Work instruction: Scan the records for the string "bhkd". State how many lines contain it and add nothing.

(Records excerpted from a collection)

== Segment start ==

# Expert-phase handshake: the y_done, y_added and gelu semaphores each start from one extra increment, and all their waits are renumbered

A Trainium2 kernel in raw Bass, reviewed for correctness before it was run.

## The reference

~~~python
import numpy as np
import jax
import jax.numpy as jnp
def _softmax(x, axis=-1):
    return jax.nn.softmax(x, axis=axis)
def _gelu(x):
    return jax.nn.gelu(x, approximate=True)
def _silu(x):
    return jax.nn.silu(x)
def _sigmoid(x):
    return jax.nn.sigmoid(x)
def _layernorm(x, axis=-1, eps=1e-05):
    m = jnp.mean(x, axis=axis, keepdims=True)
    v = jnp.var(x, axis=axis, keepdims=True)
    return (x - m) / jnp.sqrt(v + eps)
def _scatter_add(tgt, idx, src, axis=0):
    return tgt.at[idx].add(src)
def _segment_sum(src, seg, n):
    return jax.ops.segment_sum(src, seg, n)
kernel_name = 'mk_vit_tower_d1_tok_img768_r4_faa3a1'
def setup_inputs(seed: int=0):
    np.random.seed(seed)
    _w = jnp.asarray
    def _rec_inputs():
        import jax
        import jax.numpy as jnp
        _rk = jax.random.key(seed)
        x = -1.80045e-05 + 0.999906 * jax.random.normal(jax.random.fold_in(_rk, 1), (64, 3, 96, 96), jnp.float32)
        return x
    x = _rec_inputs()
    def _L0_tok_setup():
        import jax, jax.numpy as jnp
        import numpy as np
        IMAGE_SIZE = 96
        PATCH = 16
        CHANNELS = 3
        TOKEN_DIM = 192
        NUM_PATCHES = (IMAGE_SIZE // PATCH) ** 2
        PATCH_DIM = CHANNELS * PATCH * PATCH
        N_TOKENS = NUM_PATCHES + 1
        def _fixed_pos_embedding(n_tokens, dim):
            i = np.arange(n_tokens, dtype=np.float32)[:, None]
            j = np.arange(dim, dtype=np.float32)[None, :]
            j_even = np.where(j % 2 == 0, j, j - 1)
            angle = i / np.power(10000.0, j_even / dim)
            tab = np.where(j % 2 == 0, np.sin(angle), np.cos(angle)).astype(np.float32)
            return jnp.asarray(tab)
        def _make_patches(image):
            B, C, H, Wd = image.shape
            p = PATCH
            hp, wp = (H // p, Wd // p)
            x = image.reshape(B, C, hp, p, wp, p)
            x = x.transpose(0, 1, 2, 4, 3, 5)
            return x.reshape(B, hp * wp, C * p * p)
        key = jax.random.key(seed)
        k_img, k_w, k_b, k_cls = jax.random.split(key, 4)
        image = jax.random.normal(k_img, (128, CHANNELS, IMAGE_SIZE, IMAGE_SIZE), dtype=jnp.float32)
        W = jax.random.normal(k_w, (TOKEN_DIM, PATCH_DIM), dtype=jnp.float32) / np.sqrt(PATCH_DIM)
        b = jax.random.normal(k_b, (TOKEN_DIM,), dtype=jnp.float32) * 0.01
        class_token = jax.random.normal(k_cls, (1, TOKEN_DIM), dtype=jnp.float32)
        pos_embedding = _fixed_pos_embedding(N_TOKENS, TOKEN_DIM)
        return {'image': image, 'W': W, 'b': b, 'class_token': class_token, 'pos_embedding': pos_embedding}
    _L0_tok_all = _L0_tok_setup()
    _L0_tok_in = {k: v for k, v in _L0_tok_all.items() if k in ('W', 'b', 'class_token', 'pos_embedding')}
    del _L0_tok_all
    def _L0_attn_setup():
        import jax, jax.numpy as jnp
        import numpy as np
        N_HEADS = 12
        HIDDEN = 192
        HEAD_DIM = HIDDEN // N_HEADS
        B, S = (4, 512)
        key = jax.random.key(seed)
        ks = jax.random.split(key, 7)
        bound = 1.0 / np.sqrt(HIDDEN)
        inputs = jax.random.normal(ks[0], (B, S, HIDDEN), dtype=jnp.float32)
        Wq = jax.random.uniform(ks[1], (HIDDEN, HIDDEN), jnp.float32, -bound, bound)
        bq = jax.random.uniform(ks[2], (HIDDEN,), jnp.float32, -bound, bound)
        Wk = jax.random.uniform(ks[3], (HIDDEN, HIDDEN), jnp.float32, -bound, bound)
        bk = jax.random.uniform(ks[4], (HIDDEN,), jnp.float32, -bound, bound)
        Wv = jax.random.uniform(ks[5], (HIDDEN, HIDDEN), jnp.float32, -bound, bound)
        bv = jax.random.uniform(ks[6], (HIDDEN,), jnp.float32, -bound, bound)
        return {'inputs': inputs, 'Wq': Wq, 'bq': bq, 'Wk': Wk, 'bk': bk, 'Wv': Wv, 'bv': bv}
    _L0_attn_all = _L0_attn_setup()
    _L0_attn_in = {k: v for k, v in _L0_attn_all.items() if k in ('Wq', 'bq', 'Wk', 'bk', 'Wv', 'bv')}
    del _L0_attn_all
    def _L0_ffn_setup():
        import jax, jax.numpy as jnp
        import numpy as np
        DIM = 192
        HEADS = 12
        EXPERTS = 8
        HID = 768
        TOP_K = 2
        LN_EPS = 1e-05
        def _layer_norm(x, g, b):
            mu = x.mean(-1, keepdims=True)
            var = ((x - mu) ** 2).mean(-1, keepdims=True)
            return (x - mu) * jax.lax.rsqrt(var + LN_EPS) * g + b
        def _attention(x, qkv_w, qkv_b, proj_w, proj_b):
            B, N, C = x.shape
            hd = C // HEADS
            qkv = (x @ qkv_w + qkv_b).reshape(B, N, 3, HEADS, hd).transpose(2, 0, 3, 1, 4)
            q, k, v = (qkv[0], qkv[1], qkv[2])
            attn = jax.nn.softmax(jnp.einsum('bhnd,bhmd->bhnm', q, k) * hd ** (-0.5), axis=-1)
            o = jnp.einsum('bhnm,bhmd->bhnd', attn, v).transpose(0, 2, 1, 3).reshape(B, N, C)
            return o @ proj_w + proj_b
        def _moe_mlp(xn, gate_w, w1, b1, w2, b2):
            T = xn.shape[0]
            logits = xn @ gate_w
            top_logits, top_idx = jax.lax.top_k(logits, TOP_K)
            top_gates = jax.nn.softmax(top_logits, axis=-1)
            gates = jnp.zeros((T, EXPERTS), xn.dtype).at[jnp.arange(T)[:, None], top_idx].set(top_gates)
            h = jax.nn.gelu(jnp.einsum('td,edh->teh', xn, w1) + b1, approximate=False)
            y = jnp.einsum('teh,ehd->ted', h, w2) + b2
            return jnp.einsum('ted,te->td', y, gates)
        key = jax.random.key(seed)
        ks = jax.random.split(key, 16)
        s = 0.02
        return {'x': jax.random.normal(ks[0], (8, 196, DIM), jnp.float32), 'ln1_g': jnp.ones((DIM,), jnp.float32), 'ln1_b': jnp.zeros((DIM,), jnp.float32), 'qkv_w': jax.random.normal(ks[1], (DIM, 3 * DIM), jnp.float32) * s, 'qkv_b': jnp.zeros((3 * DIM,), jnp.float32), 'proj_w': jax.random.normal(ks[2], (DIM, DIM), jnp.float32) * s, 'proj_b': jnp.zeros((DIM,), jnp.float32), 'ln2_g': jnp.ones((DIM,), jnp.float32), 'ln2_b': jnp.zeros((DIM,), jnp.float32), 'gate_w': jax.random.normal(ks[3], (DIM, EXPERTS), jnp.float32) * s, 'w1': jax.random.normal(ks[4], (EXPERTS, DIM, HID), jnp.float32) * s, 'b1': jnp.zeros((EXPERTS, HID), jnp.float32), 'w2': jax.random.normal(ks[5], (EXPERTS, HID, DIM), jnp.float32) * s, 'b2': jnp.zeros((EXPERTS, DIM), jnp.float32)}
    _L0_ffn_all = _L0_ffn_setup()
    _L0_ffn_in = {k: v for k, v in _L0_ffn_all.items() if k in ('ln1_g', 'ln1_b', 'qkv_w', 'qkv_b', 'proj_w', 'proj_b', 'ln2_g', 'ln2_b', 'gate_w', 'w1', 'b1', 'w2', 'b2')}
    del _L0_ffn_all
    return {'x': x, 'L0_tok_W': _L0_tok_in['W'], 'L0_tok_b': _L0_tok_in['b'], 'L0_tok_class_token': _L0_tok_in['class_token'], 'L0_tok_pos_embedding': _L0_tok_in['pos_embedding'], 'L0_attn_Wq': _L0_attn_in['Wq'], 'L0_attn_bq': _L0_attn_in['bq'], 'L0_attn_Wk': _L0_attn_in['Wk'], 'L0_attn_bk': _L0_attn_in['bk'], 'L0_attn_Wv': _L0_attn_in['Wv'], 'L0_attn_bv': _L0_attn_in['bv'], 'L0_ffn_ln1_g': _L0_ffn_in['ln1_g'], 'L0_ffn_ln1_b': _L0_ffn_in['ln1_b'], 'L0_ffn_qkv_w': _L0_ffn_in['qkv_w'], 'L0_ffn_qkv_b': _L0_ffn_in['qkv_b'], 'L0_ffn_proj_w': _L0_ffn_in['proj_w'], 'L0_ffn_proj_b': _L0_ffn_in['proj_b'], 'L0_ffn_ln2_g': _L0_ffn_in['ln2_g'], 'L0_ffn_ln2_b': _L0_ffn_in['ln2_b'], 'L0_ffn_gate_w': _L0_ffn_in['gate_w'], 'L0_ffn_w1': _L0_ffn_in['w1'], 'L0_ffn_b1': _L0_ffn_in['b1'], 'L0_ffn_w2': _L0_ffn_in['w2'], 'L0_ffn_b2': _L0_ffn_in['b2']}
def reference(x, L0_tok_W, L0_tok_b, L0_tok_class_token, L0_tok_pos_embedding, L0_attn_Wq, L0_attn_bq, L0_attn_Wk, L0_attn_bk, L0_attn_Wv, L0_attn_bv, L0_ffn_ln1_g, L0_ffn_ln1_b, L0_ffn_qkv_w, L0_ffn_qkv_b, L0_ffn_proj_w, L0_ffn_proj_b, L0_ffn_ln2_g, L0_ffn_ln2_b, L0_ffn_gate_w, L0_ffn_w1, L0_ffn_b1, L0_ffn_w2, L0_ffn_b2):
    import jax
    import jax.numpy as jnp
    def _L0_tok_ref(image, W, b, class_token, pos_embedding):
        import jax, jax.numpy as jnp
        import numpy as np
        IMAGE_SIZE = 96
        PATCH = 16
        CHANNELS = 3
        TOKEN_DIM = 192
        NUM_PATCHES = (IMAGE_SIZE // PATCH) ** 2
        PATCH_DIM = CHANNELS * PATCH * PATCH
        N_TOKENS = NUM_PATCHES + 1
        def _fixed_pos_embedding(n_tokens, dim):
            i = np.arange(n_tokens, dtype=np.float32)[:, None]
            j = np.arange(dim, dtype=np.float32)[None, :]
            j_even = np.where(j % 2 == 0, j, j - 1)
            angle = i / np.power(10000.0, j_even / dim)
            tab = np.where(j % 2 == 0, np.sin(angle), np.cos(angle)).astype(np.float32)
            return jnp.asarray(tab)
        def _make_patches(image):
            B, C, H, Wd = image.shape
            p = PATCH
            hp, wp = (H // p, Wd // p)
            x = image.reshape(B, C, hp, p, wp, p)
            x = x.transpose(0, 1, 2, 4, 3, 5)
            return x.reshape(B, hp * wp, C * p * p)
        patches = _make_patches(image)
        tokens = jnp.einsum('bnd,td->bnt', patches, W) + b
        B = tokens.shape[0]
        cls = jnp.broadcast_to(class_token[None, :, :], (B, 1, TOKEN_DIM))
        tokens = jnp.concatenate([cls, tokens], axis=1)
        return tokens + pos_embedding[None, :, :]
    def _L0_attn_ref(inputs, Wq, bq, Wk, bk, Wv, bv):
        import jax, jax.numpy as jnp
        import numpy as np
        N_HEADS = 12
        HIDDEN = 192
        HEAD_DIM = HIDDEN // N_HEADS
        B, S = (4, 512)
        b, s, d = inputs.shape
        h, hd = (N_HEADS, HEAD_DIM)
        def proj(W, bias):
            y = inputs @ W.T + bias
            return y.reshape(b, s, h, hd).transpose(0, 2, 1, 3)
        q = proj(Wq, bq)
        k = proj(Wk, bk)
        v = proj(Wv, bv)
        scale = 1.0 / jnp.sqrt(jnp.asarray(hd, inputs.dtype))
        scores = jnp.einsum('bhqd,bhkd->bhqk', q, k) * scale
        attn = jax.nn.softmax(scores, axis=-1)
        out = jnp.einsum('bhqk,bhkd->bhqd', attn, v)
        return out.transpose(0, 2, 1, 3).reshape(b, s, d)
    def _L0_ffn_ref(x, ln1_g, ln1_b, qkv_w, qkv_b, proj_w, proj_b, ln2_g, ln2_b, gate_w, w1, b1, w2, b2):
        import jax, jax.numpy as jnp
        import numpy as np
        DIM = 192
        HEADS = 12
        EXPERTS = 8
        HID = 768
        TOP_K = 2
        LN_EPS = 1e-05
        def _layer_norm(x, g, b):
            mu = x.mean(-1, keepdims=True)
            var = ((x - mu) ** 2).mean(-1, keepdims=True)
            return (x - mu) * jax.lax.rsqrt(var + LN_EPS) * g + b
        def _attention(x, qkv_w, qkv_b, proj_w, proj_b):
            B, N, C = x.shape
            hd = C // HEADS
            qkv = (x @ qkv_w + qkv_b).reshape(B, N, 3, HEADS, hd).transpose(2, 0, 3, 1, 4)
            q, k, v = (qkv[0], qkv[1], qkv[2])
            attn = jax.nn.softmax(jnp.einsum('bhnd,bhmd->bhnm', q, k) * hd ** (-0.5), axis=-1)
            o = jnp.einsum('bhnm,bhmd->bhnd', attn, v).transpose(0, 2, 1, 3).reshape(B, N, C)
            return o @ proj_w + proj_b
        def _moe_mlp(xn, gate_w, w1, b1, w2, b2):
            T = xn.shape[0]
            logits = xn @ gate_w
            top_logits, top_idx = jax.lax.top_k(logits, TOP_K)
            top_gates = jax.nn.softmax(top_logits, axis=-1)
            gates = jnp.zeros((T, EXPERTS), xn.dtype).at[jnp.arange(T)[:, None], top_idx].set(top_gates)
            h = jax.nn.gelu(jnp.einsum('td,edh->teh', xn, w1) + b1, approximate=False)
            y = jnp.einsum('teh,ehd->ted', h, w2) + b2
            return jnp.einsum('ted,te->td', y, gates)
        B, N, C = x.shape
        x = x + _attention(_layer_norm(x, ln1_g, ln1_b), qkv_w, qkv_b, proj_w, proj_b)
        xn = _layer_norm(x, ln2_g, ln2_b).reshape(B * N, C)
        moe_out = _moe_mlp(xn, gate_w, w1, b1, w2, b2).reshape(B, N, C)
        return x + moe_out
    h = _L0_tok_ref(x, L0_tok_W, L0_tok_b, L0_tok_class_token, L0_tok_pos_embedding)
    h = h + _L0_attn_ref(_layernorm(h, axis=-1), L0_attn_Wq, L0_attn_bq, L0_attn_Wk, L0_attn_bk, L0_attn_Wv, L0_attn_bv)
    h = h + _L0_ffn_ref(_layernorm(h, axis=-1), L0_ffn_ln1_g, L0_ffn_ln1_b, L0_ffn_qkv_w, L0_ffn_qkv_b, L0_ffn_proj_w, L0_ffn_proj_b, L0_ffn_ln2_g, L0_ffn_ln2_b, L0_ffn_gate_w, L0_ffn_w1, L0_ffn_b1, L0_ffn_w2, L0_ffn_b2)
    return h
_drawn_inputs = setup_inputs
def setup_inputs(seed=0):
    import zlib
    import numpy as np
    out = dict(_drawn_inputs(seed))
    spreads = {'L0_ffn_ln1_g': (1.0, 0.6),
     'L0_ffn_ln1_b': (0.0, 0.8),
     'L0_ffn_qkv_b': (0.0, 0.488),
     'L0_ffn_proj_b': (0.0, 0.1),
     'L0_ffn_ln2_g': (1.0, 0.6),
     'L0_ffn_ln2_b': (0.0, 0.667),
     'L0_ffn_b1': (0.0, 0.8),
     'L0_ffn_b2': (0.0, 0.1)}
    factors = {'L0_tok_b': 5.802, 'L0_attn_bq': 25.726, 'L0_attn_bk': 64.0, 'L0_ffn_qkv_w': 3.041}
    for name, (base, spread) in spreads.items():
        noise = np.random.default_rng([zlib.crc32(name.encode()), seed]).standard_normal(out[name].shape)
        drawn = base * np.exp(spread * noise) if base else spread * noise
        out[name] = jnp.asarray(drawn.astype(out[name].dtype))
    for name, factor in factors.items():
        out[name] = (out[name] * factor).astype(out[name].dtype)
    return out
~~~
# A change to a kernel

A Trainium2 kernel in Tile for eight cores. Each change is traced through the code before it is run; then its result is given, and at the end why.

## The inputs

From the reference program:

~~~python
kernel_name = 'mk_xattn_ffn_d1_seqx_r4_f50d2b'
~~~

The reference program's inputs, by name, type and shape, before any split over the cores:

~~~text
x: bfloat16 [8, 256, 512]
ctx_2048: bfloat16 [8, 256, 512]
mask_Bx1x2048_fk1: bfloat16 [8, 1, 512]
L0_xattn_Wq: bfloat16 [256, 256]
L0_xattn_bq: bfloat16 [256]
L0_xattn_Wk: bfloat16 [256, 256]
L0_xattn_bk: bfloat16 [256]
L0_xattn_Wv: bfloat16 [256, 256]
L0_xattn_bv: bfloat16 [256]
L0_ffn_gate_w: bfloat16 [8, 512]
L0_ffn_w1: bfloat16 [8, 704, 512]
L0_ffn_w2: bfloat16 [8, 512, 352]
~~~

== Segment end ==

Exercise solution: 2